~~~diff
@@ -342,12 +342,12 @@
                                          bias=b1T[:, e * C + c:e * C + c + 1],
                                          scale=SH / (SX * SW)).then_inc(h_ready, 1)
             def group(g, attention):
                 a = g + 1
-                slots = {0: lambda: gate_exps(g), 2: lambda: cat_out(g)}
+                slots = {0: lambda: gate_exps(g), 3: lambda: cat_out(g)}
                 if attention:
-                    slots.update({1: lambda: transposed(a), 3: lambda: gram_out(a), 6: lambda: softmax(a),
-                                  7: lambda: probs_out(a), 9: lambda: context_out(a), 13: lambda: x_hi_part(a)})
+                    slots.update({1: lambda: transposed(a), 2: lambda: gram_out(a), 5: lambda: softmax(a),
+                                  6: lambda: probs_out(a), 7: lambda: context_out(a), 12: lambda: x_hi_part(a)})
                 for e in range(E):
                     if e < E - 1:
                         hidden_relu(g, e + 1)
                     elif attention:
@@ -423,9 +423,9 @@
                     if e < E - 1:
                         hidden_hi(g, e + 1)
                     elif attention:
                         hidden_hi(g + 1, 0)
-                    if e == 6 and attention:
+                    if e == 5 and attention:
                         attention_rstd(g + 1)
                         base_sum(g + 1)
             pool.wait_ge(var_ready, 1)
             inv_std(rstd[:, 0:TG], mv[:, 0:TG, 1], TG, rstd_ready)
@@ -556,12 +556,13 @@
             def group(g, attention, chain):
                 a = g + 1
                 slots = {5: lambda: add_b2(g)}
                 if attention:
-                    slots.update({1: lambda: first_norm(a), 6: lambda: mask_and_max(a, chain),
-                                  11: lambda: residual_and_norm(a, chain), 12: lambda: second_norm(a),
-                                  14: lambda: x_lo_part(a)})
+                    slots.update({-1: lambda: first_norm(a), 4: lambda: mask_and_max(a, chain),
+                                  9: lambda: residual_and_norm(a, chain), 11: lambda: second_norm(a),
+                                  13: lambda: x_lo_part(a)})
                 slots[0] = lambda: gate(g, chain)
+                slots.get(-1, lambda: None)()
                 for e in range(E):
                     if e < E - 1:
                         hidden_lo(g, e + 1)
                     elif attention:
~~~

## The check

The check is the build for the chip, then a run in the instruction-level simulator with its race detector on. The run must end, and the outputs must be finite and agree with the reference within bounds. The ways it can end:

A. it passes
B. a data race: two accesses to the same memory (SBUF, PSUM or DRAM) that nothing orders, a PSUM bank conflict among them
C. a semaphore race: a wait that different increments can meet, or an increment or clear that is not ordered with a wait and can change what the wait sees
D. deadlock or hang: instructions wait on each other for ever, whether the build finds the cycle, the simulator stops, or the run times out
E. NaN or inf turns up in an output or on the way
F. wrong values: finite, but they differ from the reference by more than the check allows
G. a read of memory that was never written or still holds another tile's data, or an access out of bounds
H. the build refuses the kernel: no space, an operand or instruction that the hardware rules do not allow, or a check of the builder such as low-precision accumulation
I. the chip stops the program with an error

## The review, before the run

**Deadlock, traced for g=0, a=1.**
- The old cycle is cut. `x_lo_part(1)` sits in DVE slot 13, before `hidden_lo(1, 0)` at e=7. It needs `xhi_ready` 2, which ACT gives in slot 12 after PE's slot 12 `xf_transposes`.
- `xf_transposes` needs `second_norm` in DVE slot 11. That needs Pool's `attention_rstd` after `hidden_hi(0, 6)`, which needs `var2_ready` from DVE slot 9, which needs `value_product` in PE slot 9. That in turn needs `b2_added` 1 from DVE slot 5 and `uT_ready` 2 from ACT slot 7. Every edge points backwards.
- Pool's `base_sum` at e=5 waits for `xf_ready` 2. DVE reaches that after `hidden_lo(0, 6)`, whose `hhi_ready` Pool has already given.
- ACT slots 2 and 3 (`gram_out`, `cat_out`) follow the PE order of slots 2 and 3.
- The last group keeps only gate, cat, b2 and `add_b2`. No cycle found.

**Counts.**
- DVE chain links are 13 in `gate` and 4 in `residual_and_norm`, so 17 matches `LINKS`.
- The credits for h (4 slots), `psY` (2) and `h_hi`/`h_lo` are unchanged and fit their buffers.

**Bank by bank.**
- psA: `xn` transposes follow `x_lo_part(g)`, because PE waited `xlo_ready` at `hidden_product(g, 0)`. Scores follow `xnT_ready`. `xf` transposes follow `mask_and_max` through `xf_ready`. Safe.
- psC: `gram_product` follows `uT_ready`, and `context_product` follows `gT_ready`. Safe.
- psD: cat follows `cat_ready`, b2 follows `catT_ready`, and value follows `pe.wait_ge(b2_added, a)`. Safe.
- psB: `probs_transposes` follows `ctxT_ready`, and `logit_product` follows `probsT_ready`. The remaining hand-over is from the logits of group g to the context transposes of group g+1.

• _Assignment_: The material shown above is to be retyped in full, without alteration.

• _Solution to this task_:
~~~diff
@@ -342,12 +342,12 @@
                                          bias=b1T[:, e * C + c:e * C + c + 1],
                                          scale=SH / (SX * SW)).then_inc(h_ready, 1)
             def group(g, attention):
                 a = g + 1
-                slots = {0: lambda: gate_exps(g), 2: lambda: cat_out(g)}
+                slots = {0: lambda: gate_exps(g), 3: lambda: cat_out(g)}
                 if attention:
-                    slots.update({1: lambda: transposed(a), 3: lambda: gram_out(a), 6: lambda: softmax(a),
-                                  7: lambda: probs_out(a), 9: lambda: context_out(a), 13: lambda: x_hi_part(a)})
+                    slots.update({1: lambda: transposed(a), 2: lambda: gram_out(a), 5: lambda: softmax(a),
+                                  6: lambda: probs_out(a), 7: lambda: context_out(a), 12: lambda: x_hi_part(a)})
                 for e in range(E):
                     if e < E - 1:
                         hidden_relu(g, e + 1)
                     elif attention:
@@ -423,9 +423,9 @@
                     if e < E - 1:
                         hidden_hi(g, e + 1)
                     elif attention:
                         hidden_hi(g + 1, 0)
-                    if e == 6 and attention:
+                    if e == 5 and attention:
                         attention_rstd(g + 1)
                         base_sum(g + 1)
             pool.wait_ge(var_ready, 1)
             inv_std(rstd[:, 0:TG], mv[:, 0:TG, 1], TG, rstd_ready)
@@ -556,12 +556,13 @@
             def group(g, attention, chain):
                 a = g + 1
                 slots = {5: lambda: add_b2(g)}
                 if attention:
-                    slots.update({1: lambda: first_norm(a), 6: lambda: mask_and_max(a, chain),
-                                  11: lambda: residual_and_norm(a, chain), 12: lambda: second_norm(a),
-                                  14: lambda: x_lo_part(a)})
+                    slots.update({-1: lambda: first_norm(a), 4: lambda: mask_and_max(a, chain),
+                                  9: lambda: residual_and_norm(a, chain), 11: lambda: second_norm(a),
+                                  13: lambda: x_lo_part(a)})
                 slots[0] = lambda: gate(g, chain)
+                slots.get(-1, lambda: None)()
                 for e in range(E):
                     if e < E - 1:
                         hidden_lo(g, e + 1)
                     elif attention:
~~~

## The check

The check is the build for the chip, then a run in the instruction-level simulator with its race detector on. The run must end, and the outputs must be finite and agree with the reference within bounds. The ways it can end:

A. it passes
B. a data race: two accesses to the same memory (SBUF, PSUM or DRAM) that nothing orders, a PSUM bank conflict among them
C. a semaphore race: a wait that different increments can meet, or an increment or clear that is not ordered with a wait and can change what the wait sees
D. deadlock or hang: instructions wait on each other for ever, whether the build finds the cycle, the simulator stops, or the run times out
E. NaN or inf turns up in an output or on the way
F. wrong values: finite, but they differ from the reference by more than the check allows
G. a read of memory that was never written or still holds another tile's data, or an access out of bounds
H. the build refuses the kernel: no space, an operand or instruction that the hardware rules do not allow, or a check of the builder such as low-precision accumulation
I. the chip stops the program with an error

## The review, before the run

**Deadlock, traced for g=0, a=1.**
- The old cycle is cut. `x_lo_part(1)` sits in DVE slot 13, before `hidden_lo(1, 0)` at e=7. It needs `xhi_ready` 2, which ACT gives in slot 12 after PE's slot 12 `xf_transposes`.
- `xf_transposes` needs `second_norm` in DVE slot 11. That needs Pool's `attention_rstd` after `hidden_hi(0, 6)`, which needs `var2_ready` from DVE slot 9, which needs `value_product` in PE slot 9. That in turn needs `b2_added` 1 from DVE slot 5 and `uT_ready` 2 from ACT slot 7. Every edge points backwards.
- Pool's `base_sum` at e=5 waits for `xf_ready` 2. DVE reaches that after `hidden_lo(0, 6)`, whose `hhi_ready` Pool has already given.
- ACT slots 2 and 3 (`gram_out`, `cat_out`) follow the PE order of slots 2 and 3.
- The last group keeps only gate, cat, b2 and `add_b2`. No cycle found.

**Counts.**
- DVE chain links are 13 in `gate` and 4 in `residual_and_norm`, so 17 matches `LINKS`.
- The credits for h (4 slots), `psY` (2) and `h_hi`/`h_lo` are unchanged and fit their buffers.

**Bank by bank.**
- psA: `xn` transposes follow `x_lo_part(g)`, because PE waited `xlo_ready` at `hidden_product(g, 0)`. Scores follow `xnT_ready`. `xf` transposes follow `mask_and_max` through `xf_ready`. Safe.
- psC: `gram_product` follows `uT_ready`, and `context_product` follows `gT_ready`. Safe.
- psD: cat follows `cat_ready`, b2 follows `catT_ready`, and value follows `pe.wait_ge(b2_added, a)`. Safe.
- psB: `probs_transposes` follows `ctxT_ready`, and `logit_product` follows `probsT_ready`. The remaining hand-over is from the logits of group g to the context transposes of group g+1.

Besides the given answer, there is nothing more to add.